Description of the task →
The answer must be one number: how many lines in the records below contain the string "ssum".
START Supplied material
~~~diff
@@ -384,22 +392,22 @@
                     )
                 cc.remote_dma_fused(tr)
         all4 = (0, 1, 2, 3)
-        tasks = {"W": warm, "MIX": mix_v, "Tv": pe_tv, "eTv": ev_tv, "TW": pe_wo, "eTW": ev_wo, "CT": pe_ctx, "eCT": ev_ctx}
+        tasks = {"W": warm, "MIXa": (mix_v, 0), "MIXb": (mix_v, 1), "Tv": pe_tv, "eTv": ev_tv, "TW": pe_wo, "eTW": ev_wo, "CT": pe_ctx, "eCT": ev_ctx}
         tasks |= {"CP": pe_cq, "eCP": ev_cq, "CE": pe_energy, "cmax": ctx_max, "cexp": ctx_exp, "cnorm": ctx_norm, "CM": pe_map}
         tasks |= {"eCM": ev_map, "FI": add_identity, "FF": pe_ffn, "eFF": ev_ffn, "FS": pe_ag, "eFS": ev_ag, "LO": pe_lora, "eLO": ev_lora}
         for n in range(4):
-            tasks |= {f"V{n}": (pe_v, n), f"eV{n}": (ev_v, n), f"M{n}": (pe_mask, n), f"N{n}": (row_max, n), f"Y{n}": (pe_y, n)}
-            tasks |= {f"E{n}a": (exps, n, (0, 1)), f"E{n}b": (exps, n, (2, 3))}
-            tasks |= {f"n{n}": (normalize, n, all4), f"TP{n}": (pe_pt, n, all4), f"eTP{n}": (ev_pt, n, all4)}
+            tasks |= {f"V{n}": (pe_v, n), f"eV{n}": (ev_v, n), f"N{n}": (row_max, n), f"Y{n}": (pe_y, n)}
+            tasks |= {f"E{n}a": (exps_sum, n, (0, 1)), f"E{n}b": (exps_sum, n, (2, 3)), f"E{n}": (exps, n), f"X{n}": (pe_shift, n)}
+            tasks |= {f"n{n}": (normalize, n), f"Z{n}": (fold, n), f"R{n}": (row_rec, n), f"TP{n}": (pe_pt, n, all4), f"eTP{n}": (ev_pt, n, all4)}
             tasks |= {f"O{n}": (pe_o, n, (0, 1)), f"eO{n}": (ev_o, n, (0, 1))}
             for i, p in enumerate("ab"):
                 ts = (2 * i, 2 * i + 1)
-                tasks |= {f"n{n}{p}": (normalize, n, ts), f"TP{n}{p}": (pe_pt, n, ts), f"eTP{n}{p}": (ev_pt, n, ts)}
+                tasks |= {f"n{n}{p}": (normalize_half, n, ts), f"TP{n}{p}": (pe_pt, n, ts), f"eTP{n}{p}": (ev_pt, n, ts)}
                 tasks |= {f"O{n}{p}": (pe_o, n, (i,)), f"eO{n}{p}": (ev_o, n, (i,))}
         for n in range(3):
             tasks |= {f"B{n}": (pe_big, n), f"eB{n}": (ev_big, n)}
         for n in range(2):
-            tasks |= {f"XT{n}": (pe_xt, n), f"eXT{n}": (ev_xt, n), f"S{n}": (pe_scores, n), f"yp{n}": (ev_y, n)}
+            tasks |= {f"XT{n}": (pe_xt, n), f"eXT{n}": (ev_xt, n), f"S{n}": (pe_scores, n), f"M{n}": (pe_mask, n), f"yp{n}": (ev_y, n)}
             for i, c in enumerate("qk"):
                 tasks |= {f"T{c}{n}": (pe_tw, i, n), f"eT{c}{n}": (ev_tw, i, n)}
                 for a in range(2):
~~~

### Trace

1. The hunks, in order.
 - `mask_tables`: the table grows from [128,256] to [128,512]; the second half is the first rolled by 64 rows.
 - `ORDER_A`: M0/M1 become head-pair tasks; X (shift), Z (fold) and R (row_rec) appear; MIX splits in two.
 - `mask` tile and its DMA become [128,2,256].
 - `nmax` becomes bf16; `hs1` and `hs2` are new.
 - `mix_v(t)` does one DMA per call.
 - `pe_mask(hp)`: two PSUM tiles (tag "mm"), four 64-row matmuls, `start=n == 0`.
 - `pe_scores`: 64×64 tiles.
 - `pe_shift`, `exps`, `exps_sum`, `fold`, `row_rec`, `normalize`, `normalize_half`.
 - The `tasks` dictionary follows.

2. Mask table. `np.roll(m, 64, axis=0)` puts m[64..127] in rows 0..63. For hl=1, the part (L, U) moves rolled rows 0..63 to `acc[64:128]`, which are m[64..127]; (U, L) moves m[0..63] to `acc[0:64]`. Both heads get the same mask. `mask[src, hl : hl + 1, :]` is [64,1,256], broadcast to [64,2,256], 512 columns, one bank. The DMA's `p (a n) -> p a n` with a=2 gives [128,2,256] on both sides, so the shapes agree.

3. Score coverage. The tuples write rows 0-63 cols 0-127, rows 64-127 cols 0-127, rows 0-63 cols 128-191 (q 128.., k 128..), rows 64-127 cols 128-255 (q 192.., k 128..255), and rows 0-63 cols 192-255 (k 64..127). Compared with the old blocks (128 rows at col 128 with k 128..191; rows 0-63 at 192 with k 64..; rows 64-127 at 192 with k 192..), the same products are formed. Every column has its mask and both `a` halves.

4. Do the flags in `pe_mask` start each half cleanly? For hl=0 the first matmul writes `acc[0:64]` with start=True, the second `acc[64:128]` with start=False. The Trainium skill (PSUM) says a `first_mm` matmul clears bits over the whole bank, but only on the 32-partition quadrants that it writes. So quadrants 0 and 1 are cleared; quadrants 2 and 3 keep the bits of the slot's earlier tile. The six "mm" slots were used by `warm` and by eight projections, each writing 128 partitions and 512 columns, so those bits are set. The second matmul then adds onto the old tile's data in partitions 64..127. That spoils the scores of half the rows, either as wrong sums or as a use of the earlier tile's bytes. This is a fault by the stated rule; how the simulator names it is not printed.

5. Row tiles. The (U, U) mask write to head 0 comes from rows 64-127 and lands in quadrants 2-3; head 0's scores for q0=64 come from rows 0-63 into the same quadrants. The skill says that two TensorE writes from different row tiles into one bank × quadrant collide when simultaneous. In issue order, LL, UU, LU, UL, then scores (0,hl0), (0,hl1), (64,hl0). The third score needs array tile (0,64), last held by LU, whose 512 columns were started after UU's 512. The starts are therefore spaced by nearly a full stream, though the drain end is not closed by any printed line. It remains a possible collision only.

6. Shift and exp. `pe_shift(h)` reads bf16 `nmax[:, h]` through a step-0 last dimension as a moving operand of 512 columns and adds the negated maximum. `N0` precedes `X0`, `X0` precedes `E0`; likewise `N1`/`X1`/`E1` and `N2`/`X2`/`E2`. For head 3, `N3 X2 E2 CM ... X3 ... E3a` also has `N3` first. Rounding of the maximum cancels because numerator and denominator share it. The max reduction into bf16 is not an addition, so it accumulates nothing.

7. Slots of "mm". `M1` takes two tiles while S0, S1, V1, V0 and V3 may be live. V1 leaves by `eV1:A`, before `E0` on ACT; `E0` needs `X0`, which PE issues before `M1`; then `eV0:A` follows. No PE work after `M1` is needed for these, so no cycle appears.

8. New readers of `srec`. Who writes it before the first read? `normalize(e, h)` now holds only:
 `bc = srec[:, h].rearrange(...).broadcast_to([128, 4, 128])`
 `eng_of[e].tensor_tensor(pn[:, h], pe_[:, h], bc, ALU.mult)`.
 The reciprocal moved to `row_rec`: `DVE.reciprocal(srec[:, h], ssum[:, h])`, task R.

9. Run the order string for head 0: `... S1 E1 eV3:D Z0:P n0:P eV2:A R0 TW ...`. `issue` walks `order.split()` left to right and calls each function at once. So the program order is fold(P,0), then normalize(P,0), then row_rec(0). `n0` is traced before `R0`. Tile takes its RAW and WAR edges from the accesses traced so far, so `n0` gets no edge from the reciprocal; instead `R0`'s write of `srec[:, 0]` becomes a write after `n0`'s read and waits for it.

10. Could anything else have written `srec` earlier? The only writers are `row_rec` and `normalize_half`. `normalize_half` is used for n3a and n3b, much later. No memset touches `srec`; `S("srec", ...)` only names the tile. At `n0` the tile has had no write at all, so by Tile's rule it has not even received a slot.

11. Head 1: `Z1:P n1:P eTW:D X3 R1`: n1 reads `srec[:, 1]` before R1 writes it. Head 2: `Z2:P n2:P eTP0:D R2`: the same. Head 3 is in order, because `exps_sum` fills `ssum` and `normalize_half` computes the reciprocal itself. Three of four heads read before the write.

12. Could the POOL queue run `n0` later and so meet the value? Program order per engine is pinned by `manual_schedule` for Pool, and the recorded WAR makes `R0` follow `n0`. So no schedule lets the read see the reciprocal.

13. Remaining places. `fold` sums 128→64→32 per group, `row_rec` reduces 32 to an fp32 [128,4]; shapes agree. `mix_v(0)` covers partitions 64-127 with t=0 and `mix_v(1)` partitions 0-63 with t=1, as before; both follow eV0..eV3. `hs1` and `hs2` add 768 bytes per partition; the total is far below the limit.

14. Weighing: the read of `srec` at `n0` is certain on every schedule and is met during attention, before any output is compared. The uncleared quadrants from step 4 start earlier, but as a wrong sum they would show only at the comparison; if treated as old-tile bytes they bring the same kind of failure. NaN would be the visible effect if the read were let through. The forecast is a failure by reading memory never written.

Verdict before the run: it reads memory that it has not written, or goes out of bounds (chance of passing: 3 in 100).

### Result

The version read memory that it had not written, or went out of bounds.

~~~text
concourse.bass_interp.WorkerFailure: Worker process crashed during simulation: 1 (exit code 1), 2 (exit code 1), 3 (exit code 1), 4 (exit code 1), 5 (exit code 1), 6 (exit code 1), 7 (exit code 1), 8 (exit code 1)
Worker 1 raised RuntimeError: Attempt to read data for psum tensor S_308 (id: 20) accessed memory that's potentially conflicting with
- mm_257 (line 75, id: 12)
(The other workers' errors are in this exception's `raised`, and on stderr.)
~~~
END Supplied material
Solution →
2